== Data extracts

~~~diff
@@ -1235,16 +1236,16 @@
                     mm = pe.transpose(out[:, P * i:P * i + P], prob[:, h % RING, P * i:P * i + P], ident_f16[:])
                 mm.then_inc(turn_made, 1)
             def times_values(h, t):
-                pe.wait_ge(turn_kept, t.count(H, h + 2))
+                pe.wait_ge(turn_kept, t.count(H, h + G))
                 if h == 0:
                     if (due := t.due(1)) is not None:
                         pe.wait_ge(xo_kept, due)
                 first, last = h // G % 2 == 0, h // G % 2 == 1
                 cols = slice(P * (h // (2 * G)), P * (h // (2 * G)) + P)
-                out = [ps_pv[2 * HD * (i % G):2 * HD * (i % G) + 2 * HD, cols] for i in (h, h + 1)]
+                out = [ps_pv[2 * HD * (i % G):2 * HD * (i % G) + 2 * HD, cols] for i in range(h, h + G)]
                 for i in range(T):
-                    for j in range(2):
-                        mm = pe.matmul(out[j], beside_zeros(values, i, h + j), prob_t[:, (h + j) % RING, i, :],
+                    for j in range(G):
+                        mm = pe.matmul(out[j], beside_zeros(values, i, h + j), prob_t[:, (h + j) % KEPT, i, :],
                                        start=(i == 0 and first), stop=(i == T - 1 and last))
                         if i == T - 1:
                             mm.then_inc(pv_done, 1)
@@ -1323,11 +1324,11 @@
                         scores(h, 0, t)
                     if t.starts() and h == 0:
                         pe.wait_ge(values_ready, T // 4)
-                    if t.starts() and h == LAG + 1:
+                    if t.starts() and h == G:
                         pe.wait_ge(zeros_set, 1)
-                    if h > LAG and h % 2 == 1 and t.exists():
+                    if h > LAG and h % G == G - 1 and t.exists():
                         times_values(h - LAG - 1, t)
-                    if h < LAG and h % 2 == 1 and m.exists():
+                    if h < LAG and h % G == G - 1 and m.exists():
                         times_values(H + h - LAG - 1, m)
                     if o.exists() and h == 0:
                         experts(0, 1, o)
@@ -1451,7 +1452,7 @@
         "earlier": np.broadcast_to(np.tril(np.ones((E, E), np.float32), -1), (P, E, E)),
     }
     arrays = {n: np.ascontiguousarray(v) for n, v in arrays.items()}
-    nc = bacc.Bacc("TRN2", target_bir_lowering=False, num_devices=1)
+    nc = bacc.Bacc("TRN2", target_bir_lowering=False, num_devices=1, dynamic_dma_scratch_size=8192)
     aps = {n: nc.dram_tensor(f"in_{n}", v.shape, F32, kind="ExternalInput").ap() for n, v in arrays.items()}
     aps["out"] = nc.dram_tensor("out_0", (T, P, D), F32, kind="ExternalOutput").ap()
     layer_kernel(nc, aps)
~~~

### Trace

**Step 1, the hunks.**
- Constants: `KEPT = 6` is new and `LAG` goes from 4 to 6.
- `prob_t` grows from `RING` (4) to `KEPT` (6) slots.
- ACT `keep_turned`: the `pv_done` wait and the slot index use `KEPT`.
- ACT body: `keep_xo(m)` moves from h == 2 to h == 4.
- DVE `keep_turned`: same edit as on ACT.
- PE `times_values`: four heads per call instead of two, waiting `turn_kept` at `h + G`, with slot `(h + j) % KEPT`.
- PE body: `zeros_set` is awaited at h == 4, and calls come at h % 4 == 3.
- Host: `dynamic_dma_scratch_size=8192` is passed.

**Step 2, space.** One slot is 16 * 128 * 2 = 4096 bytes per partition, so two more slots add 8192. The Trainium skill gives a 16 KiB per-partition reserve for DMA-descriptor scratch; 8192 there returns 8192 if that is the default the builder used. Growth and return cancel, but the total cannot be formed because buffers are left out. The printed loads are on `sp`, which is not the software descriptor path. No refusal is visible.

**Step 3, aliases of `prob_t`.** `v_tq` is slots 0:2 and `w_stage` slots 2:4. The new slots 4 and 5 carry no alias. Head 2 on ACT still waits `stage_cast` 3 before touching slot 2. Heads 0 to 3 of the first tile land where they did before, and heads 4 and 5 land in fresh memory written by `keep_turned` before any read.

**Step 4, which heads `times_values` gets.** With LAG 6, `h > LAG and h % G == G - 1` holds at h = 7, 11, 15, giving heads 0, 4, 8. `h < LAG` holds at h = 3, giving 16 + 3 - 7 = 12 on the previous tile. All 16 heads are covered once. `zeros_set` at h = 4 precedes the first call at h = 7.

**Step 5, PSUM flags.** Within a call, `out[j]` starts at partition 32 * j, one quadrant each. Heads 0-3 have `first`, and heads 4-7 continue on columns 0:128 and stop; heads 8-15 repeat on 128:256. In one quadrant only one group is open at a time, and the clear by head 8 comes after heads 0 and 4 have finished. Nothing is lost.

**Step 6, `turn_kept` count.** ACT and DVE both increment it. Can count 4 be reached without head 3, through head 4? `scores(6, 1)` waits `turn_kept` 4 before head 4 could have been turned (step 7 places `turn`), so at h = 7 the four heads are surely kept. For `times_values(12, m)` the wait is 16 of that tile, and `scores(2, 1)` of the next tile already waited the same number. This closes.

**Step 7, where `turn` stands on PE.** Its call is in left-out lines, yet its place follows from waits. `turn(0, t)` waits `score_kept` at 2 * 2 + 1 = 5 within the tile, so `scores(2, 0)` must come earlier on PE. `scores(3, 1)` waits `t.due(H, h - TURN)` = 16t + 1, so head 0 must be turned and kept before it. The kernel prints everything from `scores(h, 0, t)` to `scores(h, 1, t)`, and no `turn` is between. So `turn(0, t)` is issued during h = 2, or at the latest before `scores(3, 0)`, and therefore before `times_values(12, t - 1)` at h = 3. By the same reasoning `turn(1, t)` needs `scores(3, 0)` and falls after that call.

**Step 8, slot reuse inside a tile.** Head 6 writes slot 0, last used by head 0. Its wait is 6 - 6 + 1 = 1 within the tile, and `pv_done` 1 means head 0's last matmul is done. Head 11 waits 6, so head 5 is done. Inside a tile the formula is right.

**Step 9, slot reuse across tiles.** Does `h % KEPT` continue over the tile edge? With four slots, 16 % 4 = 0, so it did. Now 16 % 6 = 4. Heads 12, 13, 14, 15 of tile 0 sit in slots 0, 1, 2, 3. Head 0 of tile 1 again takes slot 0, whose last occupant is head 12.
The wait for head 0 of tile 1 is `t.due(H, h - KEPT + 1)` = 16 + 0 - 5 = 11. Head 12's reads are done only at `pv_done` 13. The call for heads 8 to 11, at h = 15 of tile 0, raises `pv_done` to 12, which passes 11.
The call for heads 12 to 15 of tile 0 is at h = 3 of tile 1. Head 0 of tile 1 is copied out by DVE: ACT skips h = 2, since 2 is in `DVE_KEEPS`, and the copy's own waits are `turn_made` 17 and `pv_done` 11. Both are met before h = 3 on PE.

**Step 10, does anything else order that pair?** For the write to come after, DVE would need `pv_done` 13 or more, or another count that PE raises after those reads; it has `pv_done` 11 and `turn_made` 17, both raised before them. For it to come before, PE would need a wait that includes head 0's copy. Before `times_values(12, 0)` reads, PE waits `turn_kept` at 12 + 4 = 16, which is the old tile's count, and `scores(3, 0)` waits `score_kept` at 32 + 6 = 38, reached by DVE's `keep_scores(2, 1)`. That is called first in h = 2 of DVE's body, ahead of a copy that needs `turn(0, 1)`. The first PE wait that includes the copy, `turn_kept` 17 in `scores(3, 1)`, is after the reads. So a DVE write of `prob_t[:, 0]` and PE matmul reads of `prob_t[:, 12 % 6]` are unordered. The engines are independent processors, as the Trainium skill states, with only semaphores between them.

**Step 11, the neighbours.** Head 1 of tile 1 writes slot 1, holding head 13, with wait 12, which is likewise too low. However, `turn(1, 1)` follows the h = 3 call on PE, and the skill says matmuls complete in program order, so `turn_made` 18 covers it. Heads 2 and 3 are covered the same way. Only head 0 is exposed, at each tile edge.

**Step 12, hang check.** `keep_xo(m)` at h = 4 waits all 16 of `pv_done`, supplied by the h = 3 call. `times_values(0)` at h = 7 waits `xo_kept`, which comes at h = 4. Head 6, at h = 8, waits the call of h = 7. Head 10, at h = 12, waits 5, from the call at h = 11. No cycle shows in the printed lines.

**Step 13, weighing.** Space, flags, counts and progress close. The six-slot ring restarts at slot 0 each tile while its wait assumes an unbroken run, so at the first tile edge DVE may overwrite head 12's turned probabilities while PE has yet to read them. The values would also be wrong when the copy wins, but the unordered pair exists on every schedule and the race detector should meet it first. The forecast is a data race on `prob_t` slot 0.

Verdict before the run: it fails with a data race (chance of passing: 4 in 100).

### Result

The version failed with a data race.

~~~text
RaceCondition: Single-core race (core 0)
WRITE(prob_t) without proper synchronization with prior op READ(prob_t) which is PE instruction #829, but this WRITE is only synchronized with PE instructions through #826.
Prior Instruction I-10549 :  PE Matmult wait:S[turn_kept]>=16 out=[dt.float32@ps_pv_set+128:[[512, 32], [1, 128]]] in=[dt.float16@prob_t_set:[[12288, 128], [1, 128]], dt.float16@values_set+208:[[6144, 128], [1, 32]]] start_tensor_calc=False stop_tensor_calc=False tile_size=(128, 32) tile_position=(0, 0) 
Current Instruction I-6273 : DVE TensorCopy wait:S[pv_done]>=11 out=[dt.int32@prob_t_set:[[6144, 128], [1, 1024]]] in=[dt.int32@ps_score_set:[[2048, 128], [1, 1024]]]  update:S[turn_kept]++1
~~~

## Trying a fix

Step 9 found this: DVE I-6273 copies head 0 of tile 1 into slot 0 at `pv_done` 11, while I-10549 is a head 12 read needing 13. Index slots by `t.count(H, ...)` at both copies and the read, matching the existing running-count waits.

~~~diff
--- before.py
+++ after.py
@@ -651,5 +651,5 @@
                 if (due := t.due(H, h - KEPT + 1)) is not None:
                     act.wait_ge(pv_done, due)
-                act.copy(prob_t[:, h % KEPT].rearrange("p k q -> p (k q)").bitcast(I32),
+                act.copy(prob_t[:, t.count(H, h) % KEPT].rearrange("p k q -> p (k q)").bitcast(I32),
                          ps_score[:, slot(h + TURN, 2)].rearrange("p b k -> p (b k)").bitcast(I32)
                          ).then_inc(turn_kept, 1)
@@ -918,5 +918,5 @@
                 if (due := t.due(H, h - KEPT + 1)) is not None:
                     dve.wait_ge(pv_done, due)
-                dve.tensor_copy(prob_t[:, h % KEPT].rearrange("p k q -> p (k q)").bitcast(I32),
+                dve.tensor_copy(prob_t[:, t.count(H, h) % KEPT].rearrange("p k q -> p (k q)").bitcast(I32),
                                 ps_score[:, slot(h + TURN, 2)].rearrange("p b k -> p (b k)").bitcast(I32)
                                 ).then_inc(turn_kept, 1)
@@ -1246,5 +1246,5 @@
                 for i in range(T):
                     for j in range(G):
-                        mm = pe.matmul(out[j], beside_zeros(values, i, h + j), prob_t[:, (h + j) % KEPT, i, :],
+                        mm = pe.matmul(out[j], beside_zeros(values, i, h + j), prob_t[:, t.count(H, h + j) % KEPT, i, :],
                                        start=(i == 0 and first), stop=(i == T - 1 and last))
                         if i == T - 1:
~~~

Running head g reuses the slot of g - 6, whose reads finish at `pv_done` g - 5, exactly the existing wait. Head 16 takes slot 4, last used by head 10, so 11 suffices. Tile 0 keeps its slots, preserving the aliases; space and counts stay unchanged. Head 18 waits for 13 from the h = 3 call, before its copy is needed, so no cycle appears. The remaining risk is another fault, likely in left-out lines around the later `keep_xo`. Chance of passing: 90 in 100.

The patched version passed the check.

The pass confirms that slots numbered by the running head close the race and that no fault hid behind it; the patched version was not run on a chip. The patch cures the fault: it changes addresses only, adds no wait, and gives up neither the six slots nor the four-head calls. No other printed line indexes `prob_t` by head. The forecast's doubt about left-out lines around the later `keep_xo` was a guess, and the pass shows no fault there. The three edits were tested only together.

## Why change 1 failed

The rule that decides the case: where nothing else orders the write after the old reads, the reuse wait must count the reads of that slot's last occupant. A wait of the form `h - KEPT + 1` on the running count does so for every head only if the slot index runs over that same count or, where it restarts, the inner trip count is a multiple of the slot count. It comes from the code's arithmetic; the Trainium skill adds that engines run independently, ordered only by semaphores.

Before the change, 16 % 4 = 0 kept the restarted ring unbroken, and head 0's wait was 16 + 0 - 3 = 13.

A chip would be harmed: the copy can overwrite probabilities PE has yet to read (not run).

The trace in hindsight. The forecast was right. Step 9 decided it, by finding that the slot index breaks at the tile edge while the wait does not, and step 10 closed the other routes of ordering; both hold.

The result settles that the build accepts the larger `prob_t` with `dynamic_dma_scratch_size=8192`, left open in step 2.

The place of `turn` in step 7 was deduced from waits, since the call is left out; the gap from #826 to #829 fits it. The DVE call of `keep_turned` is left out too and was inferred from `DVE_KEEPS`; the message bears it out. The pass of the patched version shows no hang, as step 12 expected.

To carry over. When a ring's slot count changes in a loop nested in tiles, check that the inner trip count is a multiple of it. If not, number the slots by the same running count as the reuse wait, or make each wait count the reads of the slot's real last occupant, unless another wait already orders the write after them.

====

* [What you have to do]:
Give only the lines from the one holding "at h % 4 == 3." through the one holding "number. This closes.", each restated exactly as it appears above.

* [Solution to this problem]:
- PE body: `zeros_set` is awaited at h == 4, and calls come at h % 4 == 3.
- Host: `dynamic_dma_scratch_size=8192` is passed.

**Step 2, space.** One slot is 16 * 128 * 2 = 4096 bytes per partition, so two more slots add 8192. The Trainium skill gives a 16 KiB per-partition reserve for DMA-descriptor scratch; 8192 there returns 8192 if that is the default the builder used. Growth and return cancel, but the total cannot be formed because buffers are left out. The printed loads are on `sp`, which is not the software descriptor path. No refusal is visible.

**Step 3, aliases of `prob_t`.** `v_tq` is slots 0:2 and `w_stage` slots 2:4. The new slots 4 and 5 carry no alias. Head 2 on ACT still waits `stage_cast` 3 before touching slot 2. Heads 0 to 3 of the first tile land where they did before, and heads 4 and 5 land in fresh memory written by `keep_turned` before any read.

**Step 4, which heads `times_values` gets.** With LAG 6, `h > LAG and h % G == G - 1` holds at h = 7, 11, 15, giving heads 0, 4, 8. `h < LAG` holds at h = 3, giving 16 + 3 - 7 = 12 on the previous tile. All 16 heads are covered once. `zeros_set` at h = 4 precedes the first call at h = 7.

**Step 5, PSUM flags.** Within a call, `out[j]` starts at partition 32 * j, one quadrant each. Heads 0-3 have `first`, and heads 4-7 continue on columns 0:128 and stop; heads 8-15 repeat on 128:256. In one quadrant only one group is open at a time, and the clear by head 8 comes after heads 0 and 4 have finished. Nothing is lost.

**Step 6, `turn_kept` count.** ACT and DVE both increment it. Can count 4 be reached without head 3, through head 4? `scores(6, 1)` waits `turn_kept` 4 before head 4 could have been turned (step 7 places `turn`), so at h = 7 the four heads are surely kept. For `times_values(12, m)` the wait is 16 of that tile, and `scores(2, 1)` of the next tile already waited the same number. This closes.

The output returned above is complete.